I’m so sorry about your losses, Courtney. Please feel free to comment and I’ll try my best to answer what I can. I also recommend looking into Professor Quenby out of the UK and her research, as she coined hyperfertility and is an amazing figure doing things to help figure out why recurrent loss happens.
Hi Shelby,
I am so sorry for all of your losses. Thank you so much for sharing and writing about it.
Your piece on pregnancy chicken resonated with me so much (the hyperfertility, recurrent losses and DNA frag). I’ve gone through 6 chemicals so far (2 natural and 4 through IVF). Our only explanation is DNA frag (literally everything else is normal).
Did you ultimately have success “naturally?”
Thank you!
Natalia
Hi Natalia,
Thank you so much for commenting — I don’t know how I only just saw this. Sometimes my emails from wordpress get scrambled, and I happened to notice your comment now. The pandemic has definitely sapped time for my own personal writing.

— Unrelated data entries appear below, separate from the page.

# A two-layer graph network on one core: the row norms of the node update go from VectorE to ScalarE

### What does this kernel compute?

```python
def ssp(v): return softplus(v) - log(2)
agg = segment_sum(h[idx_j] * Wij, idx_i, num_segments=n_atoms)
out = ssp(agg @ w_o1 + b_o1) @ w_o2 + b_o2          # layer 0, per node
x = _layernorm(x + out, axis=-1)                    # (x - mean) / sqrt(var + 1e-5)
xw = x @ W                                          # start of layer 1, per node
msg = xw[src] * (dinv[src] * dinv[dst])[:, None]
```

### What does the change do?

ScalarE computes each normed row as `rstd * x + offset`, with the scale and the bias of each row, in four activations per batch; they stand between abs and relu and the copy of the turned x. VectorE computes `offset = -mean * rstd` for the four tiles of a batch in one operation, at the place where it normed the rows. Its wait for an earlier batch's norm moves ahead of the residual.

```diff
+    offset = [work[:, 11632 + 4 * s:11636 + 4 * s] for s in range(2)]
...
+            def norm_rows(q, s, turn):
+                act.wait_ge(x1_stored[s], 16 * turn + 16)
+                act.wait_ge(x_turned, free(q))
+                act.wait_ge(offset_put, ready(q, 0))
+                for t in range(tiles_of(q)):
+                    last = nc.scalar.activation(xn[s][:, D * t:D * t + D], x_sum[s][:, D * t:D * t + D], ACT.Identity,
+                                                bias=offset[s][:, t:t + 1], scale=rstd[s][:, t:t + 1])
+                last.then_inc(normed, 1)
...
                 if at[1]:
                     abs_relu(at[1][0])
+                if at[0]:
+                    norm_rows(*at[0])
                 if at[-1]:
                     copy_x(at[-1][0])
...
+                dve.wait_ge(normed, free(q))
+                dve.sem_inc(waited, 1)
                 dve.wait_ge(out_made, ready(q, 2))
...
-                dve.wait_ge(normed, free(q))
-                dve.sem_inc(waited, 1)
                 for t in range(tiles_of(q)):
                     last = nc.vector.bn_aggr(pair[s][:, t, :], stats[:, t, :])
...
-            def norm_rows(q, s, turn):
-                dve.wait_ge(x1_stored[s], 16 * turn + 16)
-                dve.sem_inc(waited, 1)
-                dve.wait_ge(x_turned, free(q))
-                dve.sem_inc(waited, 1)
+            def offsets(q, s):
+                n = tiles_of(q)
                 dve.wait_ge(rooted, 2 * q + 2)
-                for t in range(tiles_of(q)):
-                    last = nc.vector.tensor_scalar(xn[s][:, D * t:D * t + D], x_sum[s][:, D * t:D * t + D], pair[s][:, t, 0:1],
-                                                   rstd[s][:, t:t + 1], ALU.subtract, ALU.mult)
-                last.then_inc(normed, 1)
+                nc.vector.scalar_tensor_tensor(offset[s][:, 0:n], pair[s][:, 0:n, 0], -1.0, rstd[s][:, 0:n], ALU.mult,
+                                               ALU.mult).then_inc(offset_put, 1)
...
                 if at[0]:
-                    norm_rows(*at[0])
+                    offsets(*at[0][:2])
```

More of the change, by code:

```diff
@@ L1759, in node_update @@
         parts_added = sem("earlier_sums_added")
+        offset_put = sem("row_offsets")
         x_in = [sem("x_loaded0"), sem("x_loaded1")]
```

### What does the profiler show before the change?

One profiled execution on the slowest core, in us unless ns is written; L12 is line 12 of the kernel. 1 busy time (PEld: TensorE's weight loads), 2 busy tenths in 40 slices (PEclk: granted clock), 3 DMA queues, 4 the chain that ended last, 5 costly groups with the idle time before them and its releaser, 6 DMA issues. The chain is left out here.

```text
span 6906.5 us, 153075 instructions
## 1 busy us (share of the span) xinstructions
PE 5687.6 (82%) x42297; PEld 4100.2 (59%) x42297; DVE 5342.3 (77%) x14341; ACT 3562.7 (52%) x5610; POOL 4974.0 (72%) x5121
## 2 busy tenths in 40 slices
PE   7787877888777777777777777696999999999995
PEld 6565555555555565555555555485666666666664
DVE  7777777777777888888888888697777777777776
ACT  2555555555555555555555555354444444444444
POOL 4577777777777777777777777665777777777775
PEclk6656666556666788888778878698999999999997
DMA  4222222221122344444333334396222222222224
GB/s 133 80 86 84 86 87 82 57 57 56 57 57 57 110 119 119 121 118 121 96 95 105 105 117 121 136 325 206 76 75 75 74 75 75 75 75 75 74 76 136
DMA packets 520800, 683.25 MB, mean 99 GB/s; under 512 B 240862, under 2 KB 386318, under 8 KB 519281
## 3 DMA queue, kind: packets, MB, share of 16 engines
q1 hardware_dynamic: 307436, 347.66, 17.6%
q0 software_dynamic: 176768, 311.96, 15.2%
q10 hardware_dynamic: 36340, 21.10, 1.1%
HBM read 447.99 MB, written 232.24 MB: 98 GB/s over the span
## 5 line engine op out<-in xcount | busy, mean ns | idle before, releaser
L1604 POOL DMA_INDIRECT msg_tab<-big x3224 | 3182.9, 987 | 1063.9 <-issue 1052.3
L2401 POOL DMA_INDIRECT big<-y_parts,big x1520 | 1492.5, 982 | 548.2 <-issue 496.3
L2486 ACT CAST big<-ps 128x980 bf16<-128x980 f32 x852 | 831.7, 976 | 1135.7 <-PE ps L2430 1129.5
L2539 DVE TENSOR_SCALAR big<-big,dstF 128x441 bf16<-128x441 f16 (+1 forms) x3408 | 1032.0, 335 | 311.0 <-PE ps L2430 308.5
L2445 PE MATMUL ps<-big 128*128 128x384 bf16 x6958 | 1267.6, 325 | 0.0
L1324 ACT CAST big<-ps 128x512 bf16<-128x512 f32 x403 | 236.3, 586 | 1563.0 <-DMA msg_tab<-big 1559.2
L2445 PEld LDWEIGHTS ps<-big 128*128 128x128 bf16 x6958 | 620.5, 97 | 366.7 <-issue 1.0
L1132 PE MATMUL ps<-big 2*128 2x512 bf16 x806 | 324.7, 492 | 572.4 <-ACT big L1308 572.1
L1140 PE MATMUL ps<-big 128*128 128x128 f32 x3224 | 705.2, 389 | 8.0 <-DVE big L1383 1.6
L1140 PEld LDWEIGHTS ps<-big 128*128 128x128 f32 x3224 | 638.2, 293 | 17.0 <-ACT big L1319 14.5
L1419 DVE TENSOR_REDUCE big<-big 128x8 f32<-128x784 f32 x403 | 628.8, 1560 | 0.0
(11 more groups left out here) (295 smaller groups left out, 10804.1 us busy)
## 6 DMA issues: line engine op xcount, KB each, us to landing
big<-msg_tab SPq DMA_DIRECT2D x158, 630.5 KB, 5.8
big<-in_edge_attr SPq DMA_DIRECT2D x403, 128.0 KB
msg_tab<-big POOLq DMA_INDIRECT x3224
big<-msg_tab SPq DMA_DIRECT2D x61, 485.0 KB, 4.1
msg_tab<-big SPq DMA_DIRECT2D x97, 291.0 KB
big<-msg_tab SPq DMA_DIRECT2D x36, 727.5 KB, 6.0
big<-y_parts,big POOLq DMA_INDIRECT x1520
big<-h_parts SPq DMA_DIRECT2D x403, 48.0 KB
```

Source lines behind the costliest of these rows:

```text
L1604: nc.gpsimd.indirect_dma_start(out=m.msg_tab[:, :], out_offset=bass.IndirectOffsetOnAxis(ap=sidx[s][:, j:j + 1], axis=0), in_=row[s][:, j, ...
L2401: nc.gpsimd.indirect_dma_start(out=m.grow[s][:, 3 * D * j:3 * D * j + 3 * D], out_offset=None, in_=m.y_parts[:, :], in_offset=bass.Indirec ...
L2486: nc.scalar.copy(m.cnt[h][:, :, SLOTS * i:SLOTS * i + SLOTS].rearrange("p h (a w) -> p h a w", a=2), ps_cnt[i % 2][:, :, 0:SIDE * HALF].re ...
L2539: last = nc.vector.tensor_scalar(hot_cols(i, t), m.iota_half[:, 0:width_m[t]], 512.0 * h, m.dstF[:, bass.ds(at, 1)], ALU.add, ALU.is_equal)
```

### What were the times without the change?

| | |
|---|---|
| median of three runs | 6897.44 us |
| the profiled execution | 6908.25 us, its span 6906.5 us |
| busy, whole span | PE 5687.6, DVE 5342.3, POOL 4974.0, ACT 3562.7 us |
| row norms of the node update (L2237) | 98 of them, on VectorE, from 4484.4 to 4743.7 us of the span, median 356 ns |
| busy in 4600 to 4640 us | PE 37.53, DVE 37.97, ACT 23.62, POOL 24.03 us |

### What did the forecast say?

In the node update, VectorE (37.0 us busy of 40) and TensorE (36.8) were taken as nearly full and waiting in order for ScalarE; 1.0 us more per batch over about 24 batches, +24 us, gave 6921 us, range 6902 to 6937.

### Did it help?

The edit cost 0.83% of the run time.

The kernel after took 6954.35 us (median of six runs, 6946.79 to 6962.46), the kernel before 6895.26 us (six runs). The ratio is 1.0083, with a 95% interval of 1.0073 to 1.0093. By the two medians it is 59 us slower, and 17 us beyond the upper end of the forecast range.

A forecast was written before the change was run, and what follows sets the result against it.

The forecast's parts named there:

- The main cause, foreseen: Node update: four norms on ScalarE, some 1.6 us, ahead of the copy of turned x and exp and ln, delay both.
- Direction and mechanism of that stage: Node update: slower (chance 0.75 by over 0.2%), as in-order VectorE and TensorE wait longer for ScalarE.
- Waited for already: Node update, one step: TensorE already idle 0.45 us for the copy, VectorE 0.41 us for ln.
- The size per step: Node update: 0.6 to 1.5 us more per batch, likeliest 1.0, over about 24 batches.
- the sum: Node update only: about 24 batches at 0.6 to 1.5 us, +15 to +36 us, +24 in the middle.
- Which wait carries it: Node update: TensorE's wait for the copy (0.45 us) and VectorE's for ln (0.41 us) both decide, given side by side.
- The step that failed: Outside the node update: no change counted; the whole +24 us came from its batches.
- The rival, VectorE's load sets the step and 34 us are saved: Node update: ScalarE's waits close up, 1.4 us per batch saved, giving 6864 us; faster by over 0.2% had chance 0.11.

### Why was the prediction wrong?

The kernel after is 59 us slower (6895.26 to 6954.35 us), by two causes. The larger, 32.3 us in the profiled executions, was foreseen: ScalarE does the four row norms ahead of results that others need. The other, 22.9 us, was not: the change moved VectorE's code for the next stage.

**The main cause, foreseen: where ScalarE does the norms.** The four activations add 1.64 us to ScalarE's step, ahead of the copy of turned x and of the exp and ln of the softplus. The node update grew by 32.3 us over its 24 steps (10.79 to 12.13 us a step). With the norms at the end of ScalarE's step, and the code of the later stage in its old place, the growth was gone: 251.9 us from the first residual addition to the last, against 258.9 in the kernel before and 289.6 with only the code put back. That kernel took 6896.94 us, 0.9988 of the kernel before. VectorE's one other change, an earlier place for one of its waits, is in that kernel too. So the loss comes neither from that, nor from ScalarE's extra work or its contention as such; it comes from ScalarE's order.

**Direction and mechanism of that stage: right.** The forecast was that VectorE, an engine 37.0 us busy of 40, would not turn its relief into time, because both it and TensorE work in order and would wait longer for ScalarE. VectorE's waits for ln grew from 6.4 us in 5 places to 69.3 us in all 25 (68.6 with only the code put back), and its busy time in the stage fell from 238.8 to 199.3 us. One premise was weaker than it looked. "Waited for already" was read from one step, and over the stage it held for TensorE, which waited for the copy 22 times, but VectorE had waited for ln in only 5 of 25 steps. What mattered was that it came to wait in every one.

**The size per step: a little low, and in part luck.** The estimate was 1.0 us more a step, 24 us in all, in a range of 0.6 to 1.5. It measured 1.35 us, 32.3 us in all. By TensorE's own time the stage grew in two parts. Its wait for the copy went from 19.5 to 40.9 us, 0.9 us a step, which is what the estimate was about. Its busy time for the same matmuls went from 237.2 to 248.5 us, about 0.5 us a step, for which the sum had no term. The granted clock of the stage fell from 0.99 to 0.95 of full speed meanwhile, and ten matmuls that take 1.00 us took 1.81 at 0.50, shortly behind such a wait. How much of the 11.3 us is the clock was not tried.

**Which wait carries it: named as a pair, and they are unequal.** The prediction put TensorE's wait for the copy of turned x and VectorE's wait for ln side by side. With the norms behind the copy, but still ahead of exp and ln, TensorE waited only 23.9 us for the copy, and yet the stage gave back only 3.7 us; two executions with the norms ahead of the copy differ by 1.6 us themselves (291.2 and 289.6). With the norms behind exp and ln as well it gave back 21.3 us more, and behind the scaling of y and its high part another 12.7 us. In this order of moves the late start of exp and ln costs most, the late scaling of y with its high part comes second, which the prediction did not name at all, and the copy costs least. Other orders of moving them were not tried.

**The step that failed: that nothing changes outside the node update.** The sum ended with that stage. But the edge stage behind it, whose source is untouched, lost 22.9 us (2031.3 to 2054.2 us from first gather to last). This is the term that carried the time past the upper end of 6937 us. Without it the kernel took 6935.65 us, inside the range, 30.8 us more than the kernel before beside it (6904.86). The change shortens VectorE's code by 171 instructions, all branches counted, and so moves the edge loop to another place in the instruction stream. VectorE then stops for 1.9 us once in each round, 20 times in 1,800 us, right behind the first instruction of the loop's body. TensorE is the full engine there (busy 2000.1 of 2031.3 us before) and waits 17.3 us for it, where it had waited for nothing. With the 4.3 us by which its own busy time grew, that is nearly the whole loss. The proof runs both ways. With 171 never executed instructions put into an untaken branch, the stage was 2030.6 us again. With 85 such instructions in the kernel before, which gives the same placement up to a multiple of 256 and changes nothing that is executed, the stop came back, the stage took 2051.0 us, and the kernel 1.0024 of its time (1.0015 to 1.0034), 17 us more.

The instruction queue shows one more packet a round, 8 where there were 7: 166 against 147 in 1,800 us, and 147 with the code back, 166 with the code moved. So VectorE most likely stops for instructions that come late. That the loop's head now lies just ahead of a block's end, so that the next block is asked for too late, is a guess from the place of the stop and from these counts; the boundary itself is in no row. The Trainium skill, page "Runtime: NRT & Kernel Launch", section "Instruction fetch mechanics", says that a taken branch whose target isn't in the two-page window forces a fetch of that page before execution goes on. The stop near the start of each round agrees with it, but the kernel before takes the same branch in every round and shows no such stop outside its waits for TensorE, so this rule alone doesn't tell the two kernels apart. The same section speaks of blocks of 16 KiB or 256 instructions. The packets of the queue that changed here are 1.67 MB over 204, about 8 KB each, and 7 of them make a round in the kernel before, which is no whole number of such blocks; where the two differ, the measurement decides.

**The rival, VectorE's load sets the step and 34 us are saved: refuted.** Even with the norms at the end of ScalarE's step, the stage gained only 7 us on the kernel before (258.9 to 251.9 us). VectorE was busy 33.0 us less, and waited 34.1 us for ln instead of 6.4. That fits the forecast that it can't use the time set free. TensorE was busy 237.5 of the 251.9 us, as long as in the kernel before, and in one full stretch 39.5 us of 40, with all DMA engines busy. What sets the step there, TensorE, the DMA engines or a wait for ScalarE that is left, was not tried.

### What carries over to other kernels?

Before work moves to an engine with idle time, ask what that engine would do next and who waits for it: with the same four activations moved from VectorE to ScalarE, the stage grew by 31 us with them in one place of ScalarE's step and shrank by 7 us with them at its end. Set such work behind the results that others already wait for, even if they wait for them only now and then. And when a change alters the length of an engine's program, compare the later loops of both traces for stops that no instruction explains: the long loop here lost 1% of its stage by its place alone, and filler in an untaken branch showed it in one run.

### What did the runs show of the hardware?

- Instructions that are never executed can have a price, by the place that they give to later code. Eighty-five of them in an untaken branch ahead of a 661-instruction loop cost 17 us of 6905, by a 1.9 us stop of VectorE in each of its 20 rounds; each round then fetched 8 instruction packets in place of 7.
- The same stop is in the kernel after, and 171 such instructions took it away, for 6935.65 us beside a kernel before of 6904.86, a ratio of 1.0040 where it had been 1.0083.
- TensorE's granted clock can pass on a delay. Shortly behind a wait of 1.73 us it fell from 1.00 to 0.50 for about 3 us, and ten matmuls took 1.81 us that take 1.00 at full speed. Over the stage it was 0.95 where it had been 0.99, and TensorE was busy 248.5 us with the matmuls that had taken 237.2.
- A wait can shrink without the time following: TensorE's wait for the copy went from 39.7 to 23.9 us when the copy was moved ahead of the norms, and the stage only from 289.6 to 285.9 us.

I did have success naturally — twice, fingers crossed. I had a baby in January of 2019 and am now due in April of 2021. In both cases, the only things that seemed to make a difference were my husband avoiding heat. Before my January 2019 baby, I was a stressed out control freak who begged my husband to put ice on his testicles per multiple studies showing how it reduced DNA sperm fragmentation (and he worked around high heat). After several months of that, we conceived her and had a healthy pregnancy.
This time around, that didn’t happen… but my husband was home away from the high heat he usually works in for months (4+) and also had success as baby appears to be healthy per multiple tests. I reference that 3-4 month range because I know that’s the typical lifecycle for a sperm, and usually any changes to sperm take 72+ days before fully seeing affects.
Please feel free to comment again or email me (shelbyilene @ gmail . com) if you have any questions or just need to vent. It’s so, so hard to deal with multiple miscarriages, and it seems an even smaller segment of the miscarriage world deals with it being a male issue.